China tightens its grip on Hong Kong

Delegates at China's National People’s Congress have wrapped up the annual event with electoral reform in Hong Kong a key focus. They voted to ensure that candidates for public office in the territory must be regarded as "patriots."

The move was supported with 2,895 votes in favor, none against and one abstention. It puts further pressure on democracy activists and is set to ensure that Hong Kong’s leaders are all backed by the Chinese Communist Party.

The new system will apply to the selection process. A panel will screen candidates for Hong Kong’s election committee, the chief executive, and Legislative Council. Further details are to be announced at a later date.

Hong Kong
Forty-seven pro-democracy activists in Hong Kong are facing charges of conspiracy to commit subversion in violation of the national security law.

Professor Kurata Toru, a Hong Kong politics expert at Tokyo’s Rikkyo University, says Beijing wants to ensure Hong Kong’s legislature backs its administration. "China implemented the national security law for Hong Kong last June, aiming to suppress demonstrations. Now, President Xi Jinping is taking a further step to increase the pressure on the pro-democracy movement," he says. “The latest move is aimed at systematically reducing the possibility of anyone from the pro-democracy camp winning in future elections, as well as suppressing the will of the people.”

Pro-democracy lawmakers in the Legislative Council have been strongly opposed to bills and policies that the Hong Kong government has tried to introduce. In some cases, they have forced proposals to be scrapped or withdrawn, with public opinion also playing a role.

Kurata says that kind of opposition is finished under the new system. “It is a very serious problem for the pro-democracy camp,” he notes. “Their decades-long struggle to democratize the territory is effectively over and now, Hong Kong is more like China.”

International concerns are reflected in British Foreign Secretary Dominic Rabb’s comments that the reforms “hollow out the space for democratic debate” in Hong Kong. A United States State Department spokesperson described the move as "a direct attack on Hong Kong's autonomy, its freedoms and democratic processes."

China-US relations

The seven-day congress also addressed foreign relations. Premier Li Keqiang has sent signals that Beijing wants to ease tensions with the US. He told a press conference last week that China hopes for dialogue.

On the final day of the congress, Beijing and Washington announced what could be the first step of that process. US Secretary of State Antony Blinken will meet with senior Chinese officials in Alaska on March 18 – the first face-to-face diplomacy since President Joe Biden's inauguration

US & China
From the left: US Secretary of State Antony Blinken, US National Security Advisor Jake Sullivan, China's top diplomat Yang Jiechi, and Chinese Foreign Minister Wang Yi.

Blinken says he plans to raise concerns about human rights and security in frank terms. For their part, China's leaders made a show of their determination to safeguard sovereignty and national interests at the congress. There was lot of finger-pointing at US interference.
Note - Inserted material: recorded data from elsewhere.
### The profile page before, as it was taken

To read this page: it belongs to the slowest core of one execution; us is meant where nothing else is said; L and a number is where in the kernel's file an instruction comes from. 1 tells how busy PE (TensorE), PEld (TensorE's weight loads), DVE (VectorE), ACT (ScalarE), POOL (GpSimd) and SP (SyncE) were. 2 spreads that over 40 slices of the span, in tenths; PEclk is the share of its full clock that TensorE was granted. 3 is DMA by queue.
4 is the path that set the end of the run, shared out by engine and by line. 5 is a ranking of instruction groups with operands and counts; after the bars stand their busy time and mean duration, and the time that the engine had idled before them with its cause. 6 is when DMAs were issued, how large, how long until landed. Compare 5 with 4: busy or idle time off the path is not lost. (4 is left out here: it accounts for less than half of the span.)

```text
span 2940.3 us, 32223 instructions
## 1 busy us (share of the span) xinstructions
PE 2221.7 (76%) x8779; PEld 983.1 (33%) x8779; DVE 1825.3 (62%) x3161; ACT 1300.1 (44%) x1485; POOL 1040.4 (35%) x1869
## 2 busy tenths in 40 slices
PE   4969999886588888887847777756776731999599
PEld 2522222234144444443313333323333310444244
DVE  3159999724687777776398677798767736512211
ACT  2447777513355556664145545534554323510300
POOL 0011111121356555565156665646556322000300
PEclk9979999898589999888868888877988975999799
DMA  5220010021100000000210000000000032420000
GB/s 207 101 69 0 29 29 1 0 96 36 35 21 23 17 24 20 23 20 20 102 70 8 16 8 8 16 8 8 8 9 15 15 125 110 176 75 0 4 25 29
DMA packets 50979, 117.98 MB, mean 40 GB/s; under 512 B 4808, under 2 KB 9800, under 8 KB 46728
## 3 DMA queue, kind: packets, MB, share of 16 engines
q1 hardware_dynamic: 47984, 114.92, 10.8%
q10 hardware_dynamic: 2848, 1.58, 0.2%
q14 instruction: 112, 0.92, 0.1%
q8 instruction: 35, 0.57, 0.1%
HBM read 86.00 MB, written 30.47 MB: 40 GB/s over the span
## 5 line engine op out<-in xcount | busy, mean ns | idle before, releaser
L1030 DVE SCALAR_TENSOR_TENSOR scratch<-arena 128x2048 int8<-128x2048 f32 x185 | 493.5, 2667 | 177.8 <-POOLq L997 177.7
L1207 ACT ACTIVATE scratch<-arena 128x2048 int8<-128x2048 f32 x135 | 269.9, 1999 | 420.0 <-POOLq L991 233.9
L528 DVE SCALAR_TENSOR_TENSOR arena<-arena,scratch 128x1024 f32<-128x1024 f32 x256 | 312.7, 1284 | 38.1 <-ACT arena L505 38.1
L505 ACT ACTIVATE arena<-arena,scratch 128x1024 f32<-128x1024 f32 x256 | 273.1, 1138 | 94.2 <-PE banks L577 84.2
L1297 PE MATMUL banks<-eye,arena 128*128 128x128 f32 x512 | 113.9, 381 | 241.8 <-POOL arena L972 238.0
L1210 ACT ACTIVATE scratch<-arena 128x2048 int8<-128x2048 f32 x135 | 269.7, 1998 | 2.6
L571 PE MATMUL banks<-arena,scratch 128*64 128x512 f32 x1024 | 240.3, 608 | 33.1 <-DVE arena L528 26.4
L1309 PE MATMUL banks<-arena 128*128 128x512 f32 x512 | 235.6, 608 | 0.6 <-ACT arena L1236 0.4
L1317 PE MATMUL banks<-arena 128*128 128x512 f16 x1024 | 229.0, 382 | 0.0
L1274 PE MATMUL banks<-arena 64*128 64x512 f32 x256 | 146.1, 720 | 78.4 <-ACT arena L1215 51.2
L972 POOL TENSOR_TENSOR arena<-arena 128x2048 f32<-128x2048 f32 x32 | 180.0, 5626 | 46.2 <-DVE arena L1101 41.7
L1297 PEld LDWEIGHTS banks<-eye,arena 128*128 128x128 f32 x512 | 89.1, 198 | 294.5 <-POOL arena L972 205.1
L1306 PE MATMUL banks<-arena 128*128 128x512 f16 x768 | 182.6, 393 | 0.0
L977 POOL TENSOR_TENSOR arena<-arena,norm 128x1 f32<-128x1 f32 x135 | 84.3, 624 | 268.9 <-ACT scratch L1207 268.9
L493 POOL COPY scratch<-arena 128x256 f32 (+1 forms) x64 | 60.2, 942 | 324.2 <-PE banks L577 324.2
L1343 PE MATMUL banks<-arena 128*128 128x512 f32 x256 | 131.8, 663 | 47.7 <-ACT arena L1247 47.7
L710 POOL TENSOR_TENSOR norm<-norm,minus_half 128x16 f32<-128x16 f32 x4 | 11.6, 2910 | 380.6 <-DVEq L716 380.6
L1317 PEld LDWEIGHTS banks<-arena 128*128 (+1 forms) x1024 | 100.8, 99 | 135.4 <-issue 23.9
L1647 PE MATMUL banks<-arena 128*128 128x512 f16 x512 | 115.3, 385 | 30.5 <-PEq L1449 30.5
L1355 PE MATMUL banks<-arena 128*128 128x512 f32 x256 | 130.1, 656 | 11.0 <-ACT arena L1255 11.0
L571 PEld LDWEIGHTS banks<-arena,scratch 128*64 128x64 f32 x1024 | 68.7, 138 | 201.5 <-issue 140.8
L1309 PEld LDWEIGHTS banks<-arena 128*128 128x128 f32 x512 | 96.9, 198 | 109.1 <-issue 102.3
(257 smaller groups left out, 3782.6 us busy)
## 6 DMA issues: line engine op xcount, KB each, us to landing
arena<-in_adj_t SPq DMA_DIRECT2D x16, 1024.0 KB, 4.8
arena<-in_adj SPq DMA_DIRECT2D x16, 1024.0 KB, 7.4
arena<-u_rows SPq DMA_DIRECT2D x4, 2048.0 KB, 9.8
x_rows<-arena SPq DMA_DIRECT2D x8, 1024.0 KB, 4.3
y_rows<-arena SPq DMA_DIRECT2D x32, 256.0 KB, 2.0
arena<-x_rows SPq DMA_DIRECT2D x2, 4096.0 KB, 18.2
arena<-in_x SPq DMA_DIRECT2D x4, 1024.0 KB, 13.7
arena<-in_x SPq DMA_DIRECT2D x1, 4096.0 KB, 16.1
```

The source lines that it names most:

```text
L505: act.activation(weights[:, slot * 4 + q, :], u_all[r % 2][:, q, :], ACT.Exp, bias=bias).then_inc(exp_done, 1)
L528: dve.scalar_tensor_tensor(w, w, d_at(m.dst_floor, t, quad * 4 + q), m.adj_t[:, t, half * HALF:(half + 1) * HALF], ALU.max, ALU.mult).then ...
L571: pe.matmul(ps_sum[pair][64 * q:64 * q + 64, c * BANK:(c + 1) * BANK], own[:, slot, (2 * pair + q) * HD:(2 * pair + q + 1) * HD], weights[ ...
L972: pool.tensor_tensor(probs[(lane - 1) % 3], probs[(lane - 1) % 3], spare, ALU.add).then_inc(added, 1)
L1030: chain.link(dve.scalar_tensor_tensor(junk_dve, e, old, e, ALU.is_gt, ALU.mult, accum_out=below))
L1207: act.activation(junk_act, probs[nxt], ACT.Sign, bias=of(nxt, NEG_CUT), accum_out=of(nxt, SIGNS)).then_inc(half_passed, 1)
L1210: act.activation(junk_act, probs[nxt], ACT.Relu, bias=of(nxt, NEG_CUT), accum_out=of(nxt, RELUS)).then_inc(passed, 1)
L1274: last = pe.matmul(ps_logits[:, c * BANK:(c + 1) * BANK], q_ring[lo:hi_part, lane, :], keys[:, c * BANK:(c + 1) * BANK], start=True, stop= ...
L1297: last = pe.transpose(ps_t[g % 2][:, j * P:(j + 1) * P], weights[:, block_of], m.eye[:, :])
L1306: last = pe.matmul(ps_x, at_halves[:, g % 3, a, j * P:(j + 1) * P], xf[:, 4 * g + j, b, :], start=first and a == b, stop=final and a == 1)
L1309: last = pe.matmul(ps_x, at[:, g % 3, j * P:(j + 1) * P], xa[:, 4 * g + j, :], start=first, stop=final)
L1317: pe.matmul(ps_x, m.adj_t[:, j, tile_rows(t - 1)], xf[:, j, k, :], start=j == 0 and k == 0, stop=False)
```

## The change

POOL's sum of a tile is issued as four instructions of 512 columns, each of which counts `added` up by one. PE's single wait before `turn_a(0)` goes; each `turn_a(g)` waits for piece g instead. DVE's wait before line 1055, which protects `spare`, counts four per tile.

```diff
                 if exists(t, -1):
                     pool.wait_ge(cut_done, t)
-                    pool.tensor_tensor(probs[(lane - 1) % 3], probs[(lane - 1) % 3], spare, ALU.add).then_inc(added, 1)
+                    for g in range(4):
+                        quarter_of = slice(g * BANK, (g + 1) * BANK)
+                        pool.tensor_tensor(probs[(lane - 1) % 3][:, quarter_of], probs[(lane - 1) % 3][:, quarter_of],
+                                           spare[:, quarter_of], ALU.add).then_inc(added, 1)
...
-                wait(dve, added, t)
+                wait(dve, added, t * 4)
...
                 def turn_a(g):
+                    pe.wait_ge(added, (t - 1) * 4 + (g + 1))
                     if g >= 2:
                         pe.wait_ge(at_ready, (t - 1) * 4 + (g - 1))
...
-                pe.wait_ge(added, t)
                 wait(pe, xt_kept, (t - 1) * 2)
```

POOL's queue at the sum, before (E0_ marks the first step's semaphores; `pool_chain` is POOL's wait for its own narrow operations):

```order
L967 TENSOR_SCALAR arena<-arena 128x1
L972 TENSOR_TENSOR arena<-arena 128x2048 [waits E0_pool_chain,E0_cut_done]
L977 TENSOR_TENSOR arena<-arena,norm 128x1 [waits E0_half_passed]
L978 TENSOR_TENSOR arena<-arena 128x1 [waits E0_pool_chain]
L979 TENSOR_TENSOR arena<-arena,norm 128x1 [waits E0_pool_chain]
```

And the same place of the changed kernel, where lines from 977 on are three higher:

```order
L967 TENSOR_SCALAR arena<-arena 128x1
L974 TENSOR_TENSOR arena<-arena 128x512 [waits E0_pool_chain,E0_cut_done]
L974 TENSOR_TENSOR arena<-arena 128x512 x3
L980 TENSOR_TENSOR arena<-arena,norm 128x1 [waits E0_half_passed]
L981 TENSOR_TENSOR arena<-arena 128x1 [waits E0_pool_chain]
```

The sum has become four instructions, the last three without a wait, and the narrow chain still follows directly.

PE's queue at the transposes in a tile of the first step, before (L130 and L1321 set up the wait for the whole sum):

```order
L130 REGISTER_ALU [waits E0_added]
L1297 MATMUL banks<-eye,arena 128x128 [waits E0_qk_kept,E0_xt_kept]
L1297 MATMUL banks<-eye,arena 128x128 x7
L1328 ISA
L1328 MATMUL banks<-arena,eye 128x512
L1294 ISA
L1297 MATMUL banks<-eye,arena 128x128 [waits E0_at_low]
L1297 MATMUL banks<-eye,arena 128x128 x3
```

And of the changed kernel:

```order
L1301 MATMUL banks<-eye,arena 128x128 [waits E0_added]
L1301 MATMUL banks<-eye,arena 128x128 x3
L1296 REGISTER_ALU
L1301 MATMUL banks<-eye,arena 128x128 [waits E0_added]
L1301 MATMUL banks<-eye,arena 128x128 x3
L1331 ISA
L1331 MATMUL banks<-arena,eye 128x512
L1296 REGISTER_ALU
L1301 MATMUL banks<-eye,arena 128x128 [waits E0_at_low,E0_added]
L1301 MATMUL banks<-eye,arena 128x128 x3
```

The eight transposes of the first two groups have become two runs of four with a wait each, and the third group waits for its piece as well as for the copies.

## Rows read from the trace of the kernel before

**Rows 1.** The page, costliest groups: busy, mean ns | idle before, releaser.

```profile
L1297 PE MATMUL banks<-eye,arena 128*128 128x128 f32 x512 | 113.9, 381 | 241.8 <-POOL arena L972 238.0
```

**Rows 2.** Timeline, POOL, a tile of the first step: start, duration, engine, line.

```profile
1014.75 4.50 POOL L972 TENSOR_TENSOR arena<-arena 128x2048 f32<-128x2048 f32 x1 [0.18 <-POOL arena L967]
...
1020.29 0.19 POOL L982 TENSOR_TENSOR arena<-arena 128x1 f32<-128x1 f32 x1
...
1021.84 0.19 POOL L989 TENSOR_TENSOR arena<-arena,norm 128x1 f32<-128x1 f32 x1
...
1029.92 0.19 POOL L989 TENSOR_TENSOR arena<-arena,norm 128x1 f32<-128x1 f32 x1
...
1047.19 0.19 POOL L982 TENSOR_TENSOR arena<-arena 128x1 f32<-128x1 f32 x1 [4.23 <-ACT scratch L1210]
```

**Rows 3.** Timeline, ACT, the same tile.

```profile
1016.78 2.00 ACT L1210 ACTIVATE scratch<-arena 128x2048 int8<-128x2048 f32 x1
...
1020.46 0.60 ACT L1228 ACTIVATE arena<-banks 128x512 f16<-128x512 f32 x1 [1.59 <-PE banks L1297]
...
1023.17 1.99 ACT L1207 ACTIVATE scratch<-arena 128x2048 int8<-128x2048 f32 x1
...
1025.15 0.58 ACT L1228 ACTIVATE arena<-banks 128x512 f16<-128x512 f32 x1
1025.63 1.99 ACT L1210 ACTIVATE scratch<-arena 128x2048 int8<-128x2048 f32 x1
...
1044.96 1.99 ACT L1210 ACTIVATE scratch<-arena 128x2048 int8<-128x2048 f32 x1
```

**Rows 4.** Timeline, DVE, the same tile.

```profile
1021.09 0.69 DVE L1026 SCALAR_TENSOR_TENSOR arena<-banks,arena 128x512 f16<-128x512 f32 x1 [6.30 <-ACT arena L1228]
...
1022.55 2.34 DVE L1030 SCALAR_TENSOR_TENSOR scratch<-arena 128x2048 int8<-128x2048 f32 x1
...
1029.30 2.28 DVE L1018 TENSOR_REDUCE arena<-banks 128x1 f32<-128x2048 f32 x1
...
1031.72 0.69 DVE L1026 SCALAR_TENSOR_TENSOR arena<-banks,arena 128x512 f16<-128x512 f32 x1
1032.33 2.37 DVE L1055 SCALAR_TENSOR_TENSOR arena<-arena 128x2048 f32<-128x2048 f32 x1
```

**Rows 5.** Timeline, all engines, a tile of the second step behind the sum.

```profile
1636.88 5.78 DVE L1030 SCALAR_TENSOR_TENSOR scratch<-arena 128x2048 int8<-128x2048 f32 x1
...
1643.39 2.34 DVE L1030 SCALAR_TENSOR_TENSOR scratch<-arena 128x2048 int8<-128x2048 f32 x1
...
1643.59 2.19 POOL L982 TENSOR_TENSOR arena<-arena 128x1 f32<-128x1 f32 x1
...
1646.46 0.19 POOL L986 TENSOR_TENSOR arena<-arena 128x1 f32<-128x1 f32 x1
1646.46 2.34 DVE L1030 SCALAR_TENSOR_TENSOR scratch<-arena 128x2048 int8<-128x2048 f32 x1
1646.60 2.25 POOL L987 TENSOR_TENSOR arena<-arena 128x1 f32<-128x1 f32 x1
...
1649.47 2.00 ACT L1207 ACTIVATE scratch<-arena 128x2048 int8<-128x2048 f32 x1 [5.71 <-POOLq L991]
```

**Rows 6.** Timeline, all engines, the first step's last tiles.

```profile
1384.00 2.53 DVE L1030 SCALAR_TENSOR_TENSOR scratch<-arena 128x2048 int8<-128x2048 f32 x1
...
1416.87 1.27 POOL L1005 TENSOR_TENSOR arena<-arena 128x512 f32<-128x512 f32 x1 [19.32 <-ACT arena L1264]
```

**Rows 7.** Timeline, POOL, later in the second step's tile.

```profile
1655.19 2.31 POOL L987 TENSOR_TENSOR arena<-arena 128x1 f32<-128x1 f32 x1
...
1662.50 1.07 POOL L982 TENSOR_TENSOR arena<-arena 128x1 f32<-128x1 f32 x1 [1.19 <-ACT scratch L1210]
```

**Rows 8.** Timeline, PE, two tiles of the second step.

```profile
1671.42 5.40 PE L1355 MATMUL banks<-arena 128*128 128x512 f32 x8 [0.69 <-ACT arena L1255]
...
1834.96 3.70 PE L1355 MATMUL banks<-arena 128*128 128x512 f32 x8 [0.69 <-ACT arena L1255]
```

Defense spending up by 6.8%

Another key function of the congress is to set budgets, with China's defense spending closely scrutinized by the international community. This year's defense budget is around 1.35 trillion yuan, or nearly $210 billion, an increase of 6.8 percent, aiming to achieve a “world class” military.

Concerns about a lack of transparency in the outlays are highlighted by experts who say China's actual military expenditures are likely to be much larger than disclosed.

Ohara Bonji, a senior fellow at the Sasagawa Peace Foundation and a former member of Japan’s Maritime Self-Defense Force, is an expert on Chinese military affairs. He says the budget excludes research and development costs, and does not include the purchase of weapons from other countries. The budget itself "does not show the overall picture of the military buildup," he says, urging China to disclose more details.

Post-pandemic recovery

Chinese leaders unveiled an economic growth target exceeding six percent for this year. Last year’s congress didn't set one at all due to the coronavirus pandemic. The 2021 target sits below the consensus of analysts who say growth could beat eight percent. According to Premier Li, "A target of over six percent will enable all of us to fully devote energy to promoting reform, innovation, and high-quality development."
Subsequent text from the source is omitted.